> **DATA FOR THE TASK**:
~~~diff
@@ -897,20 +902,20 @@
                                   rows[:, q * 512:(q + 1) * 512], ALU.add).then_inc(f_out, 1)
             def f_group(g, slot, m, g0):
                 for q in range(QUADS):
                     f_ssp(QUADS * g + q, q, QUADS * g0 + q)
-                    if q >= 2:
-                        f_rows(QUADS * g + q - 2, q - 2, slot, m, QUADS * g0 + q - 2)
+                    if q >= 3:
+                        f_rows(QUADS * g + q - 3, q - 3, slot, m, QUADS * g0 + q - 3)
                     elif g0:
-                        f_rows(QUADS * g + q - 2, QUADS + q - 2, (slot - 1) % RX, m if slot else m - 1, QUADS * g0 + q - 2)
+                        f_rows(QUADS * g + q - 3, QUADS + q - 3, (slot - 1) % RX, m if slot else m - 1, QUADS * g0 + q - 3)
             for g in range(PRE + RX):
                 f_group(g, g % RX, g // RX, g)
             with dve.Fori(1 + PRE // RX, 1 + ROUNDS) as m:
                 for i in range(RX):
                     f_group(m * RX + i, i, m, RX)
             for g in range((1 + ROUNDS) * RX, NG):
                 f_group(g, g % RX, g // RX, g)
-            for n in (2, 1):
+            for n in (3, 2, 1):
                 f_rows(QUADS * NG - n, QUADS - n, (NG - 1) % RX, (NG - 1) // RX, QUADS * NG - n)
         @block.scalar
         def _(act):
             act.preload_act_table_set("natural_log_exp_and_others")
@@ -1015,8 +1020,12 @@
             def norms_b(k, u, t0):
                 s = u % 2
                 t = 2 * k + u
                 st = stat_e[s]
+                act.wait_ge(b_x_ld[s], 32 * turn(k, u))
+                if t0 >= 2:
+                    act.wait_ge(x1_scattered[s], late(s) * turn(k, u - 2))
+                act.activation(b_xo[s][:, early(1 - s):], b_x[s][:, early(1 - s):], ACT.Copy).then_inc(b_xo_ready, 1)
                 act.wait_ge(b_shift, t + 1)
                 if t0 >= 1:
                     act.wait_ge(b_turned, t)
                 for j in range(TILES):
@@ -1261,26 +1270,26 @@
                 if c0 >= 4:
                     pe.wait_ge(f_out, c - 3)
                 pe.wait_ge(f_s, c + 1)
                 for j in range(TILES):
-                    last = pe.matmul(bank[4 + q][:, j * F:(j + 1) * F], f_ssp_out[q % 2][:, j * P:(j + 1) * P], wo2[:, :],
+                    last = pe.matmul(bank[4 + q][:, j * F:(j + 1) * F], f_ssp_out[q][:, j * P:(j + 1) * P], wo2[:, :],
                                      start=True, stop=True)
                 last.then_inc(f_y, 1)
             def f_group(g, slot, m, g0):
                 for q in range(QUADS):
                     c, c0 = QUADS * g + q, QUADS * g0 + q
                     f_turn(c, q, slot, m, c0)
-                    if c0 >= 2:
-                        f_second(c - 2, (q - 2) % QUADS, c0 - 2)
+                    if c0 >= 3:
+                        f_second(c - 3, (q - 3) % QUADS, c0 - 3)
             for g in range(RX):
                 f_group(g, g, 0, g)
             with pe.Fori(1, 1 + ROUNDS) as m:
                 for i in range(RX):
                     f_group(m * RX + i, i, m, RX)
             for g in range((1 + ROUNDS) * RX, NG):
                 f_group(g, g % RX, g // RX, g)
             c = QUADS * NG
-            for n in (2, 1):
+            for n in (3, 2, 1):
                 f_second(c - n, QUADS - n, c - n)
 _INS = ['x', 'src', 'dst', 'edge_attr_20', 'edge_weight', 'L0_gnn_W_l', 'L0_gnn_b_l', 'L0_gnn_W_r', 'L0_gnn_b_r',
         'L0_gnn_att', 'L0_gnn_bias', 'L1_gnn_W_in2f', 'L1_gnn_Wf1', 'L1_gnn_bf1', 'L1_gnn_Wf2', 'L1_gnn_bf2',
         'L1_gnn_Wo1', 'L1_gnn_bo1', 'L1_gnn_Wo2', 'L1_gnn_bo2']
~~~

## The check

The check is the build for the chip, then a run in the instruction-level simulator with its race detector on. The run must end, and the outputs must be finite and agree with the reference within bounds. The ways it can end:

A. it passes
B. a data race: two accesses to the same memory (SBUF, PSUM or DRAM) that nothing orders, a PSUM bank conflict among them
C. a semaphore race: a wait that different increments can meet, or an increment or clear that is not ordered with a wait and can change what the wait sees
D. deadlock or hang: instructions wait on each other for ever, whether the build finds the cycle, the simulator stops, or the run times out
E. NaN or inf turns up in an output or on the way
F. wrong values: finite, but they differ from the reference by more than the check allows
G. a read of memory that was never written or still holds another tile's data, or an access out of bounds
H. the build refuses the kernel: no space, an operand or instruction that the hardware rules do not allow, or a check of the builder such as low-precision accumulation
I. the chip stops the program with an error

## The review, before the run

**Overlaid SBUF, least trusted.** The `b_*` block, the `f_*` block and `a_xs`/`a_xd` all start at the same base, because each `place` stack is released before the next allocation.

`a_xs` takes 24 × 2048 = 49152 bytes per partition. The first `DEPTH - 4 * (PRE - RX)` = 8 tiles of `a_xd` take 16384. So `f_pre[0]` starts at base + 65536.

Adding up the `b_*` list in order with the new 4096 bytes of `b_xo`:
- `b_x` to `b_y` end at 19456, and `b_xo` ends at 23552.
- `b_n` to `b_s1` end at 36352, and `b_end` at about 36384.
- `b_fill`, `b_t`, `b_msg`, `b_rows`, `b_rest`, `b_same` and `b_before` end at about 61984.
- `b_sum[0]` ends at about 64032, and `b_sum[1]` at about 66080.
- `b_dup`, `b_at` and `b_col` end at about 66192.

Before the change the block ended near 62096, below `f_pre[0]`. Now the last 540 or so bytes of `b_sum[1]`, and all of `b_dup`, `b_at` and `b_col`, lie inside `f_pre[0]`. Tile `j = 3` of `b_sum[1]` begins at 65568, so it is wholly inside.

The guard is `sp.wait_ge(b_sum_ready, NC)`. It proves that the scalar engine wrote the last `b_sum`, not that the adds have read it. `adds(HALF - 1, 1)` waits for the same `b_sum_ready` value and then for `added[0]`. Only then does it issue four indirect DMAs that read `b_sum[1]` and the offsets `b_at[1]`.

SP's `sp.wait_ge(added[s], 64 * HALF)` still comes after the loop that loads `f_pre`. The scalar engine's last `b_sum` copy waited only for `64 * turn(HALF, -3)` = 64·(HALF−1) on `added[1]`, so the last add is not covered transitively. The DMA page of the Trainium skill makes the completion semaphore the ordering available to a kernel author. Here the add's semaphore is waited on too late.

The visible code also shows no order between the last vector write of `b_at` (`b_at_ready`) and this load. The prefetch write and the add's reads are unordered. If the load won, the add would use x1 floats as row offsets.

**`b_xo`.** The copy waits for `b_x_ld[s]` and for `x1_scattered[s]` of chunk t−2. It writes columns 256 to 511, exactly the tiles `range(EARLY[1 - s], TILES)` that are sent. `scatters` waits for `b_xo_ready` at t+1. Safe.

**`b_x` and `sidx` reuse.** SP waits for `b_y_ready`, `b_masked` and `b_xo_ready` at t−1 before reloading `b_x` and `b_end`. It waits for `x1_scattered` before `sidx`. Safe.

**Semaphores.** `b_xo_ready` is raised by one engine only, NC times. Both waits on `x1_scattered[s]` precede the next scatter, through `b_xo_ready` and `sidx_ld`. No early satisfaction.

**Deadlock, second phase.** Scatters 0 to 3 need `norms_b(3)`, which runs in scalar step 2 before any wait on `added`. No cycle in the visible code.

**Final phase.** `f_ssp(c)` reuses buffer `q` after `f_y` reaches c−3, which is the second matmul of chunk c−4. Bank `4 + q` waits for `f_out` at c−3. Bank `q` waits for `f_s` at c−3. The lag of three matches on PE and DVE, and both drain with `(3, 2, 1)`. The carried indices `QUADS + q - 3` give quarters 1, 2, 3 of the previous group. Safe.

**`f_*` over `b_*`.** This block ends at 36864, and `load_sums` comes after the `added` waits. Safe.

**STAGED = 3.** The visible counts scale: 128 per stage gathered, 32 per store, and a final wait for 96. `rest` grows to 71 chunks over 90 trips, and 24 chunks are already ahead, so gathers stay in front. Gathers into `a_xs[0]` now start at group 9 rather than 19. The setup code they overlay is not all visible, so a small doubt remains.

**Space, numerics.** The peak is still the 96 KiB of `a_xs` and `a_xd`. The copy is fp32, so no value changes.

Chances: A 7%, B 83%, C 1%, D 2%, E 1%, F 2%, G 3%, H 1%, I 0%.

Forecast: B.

...

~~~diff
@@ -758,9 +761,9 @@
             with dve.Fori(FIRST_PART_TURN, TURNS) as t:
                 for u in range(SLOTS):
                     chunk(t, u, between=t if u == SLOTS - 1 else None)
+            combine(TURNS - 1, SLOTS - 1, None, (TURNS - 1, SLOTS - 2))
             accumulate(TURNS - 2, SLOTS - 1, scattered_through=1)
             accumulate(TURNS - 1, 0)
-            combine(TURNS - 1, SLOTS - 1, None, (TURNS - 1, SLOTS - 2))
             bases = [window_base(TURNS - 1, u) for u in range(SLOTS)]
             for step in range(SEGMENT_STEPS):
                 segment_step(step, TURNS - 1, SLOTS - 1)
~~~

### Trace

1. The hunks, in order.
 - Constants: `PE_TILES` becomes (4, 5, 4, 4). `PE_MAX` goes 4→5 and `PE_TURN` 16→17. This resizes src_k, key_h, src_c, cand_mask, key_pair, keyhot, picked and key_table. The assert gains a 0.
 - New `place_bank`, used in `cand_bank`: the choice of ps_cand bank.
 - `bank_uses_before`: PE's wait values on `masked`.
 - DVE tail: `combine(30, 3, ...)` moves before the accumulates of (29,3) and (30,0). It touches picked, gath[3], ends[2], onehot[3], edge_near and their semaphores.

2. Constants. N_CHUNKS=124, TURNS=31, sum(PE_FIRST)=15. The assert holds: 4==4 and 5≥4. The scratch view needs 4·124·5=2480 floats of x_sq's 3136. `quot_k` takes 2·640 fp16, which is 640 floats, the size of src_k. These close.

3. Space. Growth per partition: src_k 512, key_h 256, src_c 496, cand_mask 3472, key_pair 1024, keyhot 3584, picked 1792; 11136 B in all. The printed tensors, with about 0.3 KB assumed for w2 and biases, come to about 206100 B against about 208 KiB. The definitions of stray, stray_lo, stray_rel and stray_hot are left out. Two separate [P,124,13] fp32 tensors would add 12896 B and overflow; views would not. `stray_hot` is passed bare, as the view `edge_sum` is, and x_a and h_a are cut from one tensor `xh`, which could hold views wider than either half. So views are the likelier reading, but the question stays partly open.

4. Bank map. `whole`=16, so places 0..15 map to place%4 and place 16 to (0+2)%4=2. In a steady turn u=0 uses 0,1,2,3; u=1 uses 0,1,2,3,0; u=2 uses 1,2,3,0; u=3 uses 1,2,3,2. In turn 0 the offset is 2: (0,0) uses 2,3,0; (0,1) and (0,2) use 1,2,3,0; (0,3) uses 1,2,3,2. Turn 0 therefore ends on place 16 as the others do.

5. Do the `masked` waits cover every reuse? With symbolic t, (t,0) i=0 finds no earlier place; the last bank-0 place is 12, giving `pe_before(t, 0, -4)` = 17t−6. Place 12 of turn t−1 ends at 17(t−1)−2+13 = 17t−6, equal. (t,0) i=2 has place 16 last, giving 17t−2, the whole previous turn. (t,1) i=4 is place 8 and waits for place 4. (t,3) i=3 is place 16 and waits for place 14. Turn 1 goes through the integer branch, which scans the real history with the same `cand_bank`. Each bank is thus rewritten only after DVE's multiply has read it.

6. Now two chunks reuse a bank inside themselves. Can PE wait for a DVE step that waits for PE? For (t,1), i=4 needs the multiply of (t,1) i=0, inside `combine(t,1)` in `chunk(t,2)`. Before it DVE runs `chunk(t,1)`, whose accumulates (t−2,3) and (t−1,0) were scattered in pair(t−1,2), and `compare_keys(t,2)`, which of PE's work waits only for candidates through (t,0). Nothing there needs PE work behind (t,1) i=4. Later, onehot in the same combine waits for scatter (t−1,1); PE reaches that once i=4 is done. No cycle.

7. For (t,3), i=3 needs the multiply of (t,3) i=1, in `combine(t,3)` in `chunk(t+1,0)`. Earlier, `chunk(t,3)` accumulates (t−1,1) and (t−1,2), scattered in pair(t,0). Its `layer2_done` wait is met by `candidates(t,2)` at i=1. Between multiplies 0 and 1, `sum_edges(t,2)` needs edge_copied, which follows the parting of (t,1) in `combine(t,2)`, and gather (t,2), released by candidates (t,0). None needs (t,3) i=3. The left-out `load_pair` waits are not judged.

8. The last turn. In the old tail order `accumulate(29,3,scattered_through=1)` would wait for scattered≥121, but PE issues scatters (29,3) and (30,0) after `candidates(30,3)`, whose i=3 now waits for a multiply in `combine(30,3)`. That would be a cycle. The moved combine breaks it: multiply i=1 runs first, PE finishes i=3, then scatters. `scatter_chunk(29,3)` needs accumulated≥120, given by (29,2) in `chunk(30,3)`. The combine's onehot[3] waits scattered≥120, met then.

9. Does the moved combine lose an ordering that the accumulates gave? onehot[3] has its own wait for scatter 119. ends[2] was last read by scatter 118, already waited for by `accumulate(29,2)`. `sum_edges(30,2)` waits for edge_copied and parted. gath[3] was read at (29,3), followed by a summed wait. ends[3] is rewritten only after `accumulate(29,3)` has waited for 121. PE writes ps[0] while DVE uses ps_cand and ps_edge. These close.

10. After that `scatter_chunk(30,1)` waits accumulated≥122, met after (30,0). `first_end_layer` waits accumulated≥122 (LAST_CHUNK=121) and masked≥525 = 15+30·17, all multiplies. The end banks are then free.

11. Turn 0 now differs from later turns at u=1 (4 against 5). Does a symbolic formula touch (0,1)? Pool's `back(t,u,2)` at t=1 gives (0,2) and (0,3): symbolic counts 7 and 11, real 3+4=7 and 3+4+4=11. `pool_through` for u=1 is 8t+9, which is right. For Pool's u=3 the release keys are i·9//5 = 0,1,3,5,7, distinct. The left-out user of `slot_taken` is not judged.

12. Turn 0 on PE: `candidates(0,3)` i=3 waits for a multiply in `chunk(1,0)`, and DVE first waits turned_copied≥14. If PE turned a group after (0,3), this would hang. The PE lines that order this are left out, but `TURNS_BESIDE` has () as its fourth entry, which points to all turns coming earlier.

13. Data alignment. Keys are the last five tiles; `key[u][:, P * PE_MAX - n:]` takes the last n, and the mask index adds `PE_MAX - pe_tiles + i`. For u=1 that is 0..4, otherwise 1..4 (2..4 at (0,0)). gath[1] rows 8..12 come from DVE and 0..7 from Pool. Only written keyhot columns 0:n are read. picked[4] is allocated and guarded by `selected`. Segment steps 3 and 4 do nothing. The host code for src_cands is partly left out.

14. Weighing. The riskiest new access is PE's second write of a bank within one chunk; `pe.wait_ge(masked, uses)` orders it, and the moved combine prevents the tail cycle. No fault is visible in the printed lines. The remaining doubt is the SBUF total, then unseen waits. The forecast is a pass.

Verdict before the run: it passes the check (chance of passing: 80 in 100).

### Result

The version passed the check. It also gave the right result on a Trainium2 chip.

---

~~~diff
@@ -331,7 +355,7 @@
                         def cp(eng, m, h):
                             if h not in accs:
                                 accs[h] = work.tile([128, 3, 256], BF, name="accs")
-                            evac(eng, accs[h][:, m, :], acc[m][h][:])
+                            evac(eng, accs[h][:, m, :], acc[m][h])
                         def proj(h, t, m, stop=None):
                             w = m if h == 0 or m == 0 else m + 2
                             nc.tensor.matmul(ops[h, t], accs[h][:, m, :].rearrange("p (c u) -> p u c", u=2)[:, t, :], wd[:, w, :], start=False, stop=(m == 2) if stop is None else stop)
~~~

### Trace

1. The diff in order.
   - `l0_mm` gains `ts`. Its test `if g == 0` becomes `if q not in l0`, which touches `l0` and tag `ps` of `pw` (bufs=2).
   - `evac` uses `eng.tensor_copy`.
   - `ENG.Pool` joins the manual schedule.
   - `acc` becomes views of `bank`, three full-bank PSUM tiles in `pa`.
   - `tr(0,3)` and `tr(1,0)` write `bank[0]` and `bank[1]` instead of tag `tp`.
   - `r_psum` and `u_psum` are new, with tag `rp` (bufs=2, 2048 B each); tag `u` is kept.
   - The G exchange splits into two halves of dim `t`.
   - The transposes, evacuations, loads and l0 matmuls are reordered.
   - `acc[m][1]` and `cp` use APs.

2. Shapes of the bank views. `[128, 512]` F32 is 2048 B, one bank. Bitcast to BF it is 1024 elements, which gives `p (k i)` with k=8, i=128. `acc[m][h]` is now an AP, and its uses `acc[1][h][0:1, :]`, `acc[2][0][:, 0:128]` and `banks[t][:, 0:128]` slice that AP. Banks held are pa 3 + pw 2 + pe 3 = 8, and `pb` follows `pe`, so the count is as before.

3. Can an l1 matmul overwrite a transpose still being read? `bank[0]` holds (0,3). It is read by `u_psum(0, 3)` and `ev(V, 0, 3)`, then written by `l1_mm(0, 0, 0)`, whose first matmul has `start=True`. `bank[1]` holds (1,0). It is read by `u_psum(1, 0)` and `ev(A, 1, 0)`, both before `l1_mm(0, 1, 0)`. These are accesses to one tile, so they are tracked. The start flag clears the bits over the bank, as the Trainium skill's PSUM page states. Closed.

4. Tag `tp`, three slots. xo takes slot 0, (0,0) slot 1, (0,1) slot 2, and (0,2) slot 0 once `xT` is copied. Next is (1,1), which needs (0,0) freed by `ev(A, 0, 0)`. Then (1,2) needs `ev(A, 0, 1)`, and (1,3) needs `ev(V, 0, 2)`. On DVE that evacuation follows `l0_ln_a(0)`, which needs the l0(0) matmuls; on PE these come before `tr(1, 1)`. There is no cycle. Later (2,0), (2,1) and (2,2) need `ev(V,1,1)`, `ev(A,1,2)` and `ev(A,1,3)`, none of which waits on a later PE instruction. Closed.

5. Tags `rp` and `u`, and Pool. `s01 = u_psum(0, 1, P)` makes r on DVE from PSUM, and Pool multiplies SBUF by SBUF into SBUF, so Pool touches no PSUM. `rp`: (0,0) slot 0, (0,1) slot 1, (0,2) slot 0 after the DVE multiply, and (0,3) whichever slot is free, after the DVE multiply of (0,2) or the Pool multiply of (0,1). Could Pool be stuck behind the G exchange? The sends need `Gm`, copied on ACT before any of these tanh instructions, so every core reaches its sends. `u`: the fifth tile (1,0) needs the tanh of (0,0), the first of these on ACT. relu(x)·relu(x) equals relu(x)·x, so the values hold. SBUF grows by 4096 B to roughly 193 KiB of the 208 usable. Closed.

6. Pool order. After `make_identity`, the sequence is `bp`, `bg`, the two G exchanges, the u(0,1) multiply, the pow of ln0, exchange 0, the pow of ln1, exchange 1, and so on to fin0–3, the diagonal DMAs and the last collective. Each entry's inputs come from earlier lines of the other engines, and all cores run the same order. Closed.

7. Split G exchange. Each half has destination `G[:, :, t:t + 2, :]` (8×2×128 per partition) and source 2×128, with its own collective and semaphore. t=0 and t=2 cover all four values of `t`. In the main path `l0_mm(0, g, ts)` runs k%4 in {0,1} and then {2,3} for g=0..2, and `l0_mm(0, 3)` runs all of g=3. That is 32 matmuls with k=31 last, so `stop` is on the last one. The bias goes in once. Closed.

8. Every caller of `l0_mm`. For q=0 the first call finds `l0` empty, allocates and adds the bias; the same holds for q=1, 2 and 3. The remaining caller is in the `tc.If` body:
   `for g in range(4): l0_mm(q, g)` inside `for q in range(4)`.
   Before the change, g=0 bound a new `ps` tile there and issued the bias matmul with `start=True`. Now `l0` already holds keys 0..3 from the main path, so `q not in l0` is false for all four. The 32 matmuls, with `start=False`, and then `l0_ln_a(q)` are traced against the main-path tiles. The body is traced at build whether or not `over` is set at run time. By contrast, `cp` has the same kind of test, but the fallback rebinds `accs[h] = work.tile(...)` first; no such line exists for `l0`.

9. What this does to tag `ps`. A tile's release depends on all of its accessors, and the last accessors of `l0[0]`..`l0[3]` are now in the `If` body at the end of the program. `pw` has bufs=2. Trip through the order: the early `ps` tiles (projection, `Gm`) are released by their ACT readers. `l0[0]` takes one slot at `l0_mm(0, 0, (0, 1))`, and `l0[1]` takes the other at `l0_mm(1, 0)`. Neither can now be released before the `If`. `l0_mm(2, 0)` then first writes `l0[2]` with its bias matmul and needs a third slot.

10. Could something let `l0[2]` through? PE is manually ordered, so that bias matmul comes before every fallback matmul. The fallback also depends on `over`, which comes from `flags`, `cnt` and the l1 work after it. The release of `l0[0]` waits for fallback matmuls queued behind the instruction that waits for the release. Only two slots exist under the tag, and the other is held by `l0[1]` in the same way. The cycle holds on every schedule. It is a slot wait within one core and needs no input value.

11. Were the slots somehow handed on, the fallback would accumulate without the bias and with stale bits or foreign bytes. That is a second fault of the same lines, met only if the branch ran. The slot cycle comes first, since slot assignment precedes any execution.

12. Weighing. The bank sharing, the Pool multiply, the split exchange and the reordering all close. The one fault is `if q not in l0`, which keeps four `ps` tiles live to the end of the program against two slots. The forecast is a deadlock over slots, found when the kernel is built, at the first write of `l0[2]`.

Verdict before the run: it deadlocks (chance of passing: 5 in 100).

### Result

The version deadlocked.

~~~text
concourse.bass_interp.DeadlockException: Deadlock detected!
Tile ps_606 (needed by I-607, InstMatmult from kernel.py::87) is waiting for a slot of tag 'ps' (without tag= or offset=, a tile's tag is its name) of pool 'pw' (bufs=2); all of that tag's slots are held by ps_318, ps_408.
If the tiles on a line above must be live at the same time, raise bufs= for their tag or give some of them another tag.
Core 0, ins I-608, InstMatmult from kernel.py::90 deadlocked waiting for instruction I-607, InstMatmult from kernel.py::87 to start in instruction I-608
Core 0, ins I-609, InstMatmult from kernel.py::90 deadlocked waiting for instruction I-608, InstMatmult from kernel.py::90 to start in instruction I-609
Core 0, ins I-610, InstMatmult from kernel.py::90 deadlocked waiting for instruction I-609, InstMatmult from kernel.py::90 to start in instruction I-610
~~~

> **TASK TO COMPLETE**: Filter the records above and return every line that holds the word "Verdict".

> **SOLUTION TO THIS PROBLEM**:
Verdict before the run: it passes the check (chance of passing: 80 in 100).
Verdict before the run: it deadlocks (chance of passing: 5 in 100).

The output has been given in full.